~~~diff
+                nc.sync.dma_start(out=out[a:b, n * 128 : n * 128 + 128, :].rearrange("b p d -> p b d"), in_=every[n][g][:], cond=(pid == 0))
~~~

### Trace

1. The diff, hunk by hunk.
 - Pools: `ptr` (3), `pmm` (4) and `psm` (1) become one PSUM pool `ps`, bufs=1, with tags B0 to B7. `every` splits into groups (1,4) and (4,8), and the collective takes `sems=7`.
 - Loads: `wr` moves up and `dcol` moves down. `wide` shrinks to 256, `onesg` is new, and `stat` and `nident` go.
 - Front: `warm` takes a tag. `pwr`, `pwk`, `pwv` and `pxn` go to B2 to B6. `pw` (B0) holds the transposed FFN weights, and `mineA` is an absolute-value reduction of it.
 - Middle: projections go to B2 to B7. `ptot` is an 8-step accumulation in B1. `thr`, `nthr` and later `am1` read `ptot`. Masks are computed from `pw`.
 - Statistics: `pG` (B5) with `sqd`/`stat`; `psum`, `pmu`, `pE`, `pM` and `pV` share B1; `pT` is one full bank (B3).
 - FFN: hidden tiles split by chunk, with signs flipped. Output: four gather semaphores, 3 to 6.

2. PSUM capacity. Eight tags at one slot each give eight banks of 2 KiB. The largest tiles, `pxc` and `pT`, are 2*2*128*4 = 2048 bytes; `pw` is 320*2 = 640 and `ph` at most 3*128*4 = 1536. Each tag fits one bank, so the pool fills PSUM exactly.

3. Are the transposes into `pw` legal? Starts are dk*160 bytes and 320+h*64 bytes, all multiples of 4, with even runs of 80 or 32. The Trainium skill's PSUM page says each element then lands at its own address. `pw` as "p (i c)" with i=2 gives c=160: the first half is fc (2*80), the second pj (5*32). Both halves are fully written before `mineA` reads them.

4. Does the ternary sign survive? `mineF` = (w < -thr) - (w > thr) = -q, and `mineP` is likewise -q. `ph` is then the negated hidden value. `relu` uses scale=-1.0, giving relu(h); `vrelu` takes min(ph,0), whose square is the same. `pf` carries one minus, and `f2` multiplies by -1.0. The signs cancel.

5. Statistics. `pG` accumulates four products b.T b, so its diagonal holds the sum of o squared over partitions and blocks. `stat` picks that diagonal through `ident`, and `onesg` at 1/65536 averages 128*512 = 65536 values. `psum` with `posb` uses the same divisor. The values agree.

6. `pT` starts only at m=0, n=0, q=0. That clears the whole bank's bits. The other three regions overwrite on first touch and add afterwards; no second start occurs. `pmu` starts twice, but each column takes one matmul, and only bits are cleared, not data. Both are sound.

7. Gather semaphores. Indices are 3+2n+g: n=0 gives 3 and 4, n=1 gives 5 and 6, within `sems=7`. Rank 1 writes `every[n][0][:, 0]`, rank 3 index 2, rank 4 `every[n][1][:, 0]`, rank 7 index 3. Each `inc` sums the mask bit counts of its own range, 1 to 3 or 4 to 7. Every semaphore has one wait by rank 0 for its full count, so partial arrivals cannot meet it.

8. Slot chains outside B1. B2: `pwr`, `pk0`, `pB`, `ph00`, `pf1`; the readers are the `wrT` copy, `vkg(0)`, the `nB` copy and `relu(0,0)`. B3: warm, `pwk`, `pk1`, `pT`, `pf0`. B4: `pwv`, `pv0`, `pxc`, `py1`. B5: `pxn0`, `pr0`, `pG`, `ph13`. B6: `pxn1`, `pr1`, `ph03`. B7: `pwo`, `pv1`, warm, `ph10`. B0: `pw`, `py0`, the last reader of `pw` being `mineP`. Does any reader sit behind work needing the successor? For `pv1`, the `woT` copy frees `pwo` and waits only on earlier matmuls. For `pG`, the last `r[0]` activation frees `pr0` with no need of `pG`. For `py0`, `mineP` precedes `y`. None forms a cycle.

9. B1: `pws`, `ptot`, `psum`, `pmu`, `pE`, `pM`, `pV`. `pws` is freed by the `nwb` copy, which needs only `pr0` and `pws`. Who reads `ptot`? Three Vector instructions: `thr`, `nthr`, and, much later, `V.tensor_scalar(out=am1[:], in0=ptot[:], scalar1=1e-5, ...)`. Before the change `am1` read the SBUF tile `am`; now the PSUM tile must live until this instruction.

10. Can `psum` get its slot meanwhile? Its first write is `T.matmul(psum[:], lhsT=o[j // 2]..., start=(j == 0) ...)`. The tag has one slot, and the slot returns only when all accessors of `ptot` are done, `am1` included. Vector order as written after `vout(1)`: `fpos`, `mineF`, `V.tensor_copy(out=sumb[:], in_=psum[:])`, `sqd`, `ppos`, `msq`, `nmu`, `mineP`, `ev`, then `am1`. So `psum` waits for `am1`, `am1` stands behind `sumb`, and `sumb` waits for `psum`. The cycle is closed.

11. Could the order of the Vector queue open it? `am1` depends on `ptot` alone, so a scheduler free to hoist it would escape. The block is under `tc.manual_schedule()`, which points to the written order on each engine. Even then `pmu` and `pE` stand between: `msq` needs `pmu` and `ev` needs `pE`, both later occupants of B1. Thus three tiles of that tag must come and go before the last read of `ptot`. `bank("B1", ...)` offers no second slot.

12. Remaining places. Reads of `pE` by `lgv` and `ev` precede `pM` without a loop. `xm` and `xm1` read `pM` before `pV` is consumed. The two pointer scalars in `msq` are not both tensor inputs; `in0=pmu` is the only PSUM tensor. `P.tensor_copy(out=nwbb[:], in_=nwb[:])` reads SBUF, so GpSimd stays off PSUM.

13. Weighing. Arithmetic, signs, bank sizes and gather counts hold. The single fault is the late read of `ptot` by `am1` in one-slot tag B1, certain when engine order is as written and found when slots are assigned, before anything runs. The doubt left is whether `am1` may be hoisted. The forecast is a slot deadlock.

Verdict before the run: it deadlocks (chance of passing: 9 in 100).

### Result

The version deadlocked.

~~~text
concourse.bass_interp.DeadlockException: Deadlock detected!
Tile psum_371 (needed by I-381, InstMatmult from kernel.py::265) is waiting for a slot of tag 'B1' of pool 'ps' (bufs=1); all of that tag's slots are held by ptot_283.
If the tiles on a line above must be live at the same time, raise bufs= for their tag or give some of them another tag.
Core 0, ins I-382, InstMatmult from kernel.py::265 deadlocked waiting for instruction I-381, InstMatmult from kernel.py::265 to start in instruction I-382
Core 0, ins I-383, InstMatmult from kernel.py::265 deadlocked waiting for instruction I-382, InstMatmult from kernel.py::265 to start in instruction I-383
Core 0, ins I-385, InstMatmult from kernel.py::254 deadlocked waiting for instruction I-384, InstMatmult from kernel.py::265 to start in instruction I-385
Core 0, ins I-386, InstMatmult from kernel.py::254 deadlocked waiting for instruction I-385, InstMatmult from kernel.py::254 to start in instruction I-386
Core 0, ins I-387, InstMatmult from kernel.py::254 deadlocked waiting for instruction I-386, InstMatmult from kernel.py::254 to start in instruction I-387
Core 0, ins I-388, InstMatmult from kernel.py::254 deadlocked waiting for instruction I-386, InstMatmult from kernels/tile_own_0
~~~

◆ Task brief
Would you filter the records and copy out each line containing "hidden"?

◆ Written solution
 - FFN: hidden tiles split by chunk, with signs flipped. Output: four gather semaphores, 3 to 6.
4. Does the ternary sign survive? `mineF` = (w < -thr) - (w > thr) = -q, and `mineP` is likewise -q. `ph` is then the negated hidden value. `relu` uses scale=-1.0, giving relu(h); `vrelu` takes min(ph,0), whose square is the same. `pf` carries one minus, and `f2` multiplies by -1.0. The signs cancel.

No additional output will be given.